O impacto desse episódio pressionou os indicadores de crédito. A taxa de inadimplência para operações com atraso superior a 90 dias avançou para 5,17%, acima dos 4,51% registrados no trimestre anterior e dos 3,16% observados no mesmo intervalo de 2024. De acordo com o banco, desconsiderando esse evento específico, o índice ficaria em 4,88%.

BRASKEN NEGA

Reportagens do Valor Econômico apontaram que a empresa envolvida seria a Braskem. No início da noite, por volta das 18h50, a companhia divulgou comunicado ao mercado negando a existência de débitos em aberto com o banco.

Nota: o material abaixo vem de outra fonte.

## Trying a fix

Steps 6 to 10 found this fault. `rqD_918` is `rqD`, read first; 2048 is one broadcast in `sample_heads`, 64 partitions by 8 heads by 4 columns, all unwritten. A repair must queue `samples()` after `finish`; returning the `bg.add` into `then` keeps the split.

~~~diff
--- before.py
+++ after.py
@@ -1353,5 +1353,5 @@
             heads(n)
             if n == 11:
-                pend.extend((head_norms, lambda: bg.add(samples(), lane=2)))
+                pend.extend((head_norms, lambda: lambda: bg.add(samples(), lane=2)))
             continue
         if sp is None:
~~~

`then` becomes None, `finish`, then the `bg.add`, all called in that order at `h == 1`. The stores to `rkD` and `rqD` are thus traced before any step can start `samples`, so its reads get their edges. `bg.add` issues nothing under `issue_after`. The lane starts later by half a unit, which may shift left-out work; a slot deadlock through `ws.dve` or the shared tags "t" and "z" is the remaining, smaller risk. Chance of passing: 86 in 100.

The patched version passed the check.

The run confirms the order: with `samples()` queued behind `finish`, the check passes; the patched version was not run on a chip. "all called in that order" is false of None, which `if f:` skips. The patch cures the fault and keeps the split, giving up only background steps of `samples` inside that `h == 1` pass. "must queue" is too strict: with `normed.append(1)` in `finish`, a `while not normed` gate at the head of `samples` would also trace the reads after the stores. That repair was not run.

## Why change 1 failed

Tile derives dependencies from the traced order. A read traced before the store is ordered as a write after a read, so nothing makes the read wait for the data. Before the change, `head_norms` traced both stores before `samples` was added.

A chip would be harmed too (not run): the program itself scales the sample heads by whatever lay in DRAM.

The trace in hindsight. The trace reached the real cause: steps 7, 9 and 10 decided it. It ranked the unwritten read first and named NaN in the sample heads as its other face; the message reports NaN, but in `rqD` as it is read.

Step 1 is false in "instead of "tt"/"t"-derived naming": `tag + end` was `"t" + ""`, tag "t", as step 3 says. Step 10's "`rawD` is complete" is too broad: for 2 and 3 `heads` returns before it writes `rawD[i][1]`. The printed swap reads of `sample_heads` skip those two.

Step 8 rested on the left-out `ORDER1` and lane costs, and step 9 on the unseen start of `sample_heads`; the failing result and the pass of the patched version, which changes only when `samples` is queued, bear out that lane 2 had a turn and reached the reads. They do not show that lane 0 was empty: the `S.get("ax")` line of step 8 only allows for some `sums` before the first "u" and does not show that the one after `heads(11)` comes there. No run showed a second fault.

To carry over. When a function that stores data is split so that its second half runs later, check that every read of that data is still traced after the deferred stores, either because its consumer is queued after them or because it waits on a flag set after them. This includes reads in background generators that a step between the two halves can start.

A taxa de inadimplência acima de 90 dias é considerada um dos principais indicadores da qualidade da carteira de crédito das instituições financeiras, pois mede o volume de operações com pagamento em atraso e sinaliza o risco de perdas.

IDENTIDADE NÃO REVELADA

No relatório divulgado aos investidores, o BB atribuiu a alta a um caso pontual relacionado à carteira de Títulos e Valores Mobiliários, vinculado a uma empresa do atacado, sem identificar oficialmente o nome.

Em entrevista coletiva para comentar os resultados do período, o vice-presidente de Riscos da instituição, Felipe Prince, afirmou que não poderia revelar a identidade da companhia, mas indicou que as informações já publicadas pela imprensa permitiriam associar o caso à empresa mencionada.